Итак, Рэкхэмы грузятся в свой кеб, а Конфетка в свой. Так часто этим все и заканчивалось — так часто, что уже стало едва ли не рутиной. Рэкхэмы покидали то или иное событие Сезона и отправлялись «домой», а тень их, Конфетка, спешила в свое жилище на Прайэри-Клоуз, надеясь на то, что в эту ночь Уильям приедет к ней. Не может же она вечно тащиться за ним на расстоянии в двадцать шагов или бродить вдоль ограды его парка! Ей должно находиться там, где он рассчитывает ее увидеть, и быть готовой принять его.

До сей поры инстинкт, говоривший Конфетке, когда нужно следовать за ним, а когда нестись на Пайэри-Клоуз, не был, как вы могли бы выразиться, «безошибочным». За три недели Уильям посетил ее дважды. В первый раз он застал ее врасплох, только что вошедшей в дом, еще попахивавшей прокуренным театром, из которого приехал и сам. (После мгновенного колебания, Конфетка решила, что честность — лучшая политика, и заставила его подивиться совпадению — надо же, они оба смотрели одну и ту же пьесу. В общем, разговор получился вполне приятным, а последовавшее за ним соитие — страстным ничуть не менее тех, какие Уильям совершат с нею прежде.) В другой же раз, Конфетка, возвратившись домой, обнаружила на полу прихожей записку:

  • Мне с сердцем разбитым уж ждать не пристало;
  • Я ль рано пришел или ты опоздала?[59]

(И несколько следующих дней ломала над этими виршами голову, толкуя их вкривь и вкось, пытаясь понять, какими были истинные чувства их сочинителя.)
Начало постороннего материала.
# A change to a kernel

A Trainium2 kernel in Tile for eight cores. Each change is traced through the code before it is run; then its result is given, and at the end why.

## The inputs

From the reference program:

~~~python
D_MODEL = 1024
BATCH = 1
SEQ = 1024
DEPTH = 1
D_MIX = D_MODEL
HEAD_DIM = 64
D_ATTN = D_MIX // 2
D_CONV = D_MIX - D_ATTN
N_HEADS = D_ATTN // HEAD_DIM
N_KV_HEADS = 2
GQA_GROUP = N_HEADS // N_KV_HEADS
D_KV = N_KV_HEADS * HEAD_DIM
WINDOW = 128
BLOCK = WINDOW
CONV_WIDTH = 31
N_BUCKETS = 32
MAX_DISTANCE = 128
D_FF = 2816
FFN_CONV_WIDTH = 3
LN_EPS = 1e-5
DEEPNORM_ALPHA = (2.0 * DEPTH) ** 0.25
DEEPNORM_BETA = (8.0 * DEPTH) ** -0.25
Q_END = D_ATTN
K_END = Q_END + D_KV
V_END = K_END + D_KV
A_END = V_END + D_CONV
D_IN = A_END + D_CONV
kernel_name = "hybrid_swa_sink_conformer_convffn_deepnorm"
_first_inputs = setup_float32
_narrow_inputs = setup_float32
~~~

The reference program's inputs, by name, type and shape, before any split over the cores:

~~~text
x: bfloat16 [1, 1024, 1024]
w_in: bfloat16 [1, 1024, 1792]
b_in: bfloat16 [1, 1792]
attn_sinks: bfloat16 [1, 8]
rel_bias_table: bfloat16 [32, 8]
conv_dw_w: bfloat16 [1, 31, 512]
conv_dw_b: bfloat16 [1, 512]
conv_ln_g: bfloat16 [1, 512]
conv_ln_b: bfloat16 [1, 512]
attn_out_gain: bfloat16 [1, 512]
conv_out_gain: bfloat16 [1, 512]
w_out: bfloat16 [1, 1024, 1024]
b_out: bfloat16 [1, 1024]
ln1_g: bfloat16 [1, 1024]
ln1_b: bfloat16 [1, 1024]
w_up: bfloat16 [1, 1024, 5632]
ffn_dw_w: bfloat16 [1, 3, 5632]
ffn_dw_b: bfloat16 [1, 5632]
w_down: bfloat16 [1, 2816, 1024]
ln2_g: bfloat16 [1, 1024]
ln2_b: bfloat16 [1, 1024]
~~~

Сегодня, вернувшись после проведенного на скачках дня, Конфетка входит в свое темное любовное гнездышко и тишина его — такая, что она слышит собственное дыхание, — мгновенно вызывает у нее раздражение. Болит голова, Конфетка срывает с нее неказистую шляпку, вытаскивает из волос гребни, зарывается в них — в волосы — пальцами. Строгий прямой пробор держится на ее голове уже столь долгое время, что, избавляясь от него, Конфетка поеживается от боли. Пот разъел нежную кожу ее зауший. Лицо, обнаруживает она, взглянув в зеркало прихожей, потемнело от копоти.

Пока наполняется ванна, Конфетка рыщет по дому в поисках съестного. Она ничего не ела весь этот день, если не считать яблока поутру, булочки с кремом, слопанной ею в кебе по пути к «Сандаун-Парку», да кусочка, откушенного от купленной на ипподроме колбасы. Колбаса, еще шипевшая, когда Конфетка получила ее от лоточника, была ошибкой: на вид эта дрянь ничем не отличалась от колбасок, которые так нравились Конфетке, когда она еще жила на Черч-Лейн, где мистер Бинг катил от двери к двери свою окутанную дымком тележку, а она и Каролина выскакивали из постелей и покупали самые большие, жирные и поджаристые колбасины, какие у него имелись. Однако у сегодняшней вкус был совсем не такой, как у колбасок мистера Бинга, эта отдавала поджаренной на керосине свиной мертвечиной. Найдется ли, если честно, человек, способный переварить подобную мерзость? Конфетка выплюнула то, что успела откусить, и еще несколько часов чувствовала себя преотвратно.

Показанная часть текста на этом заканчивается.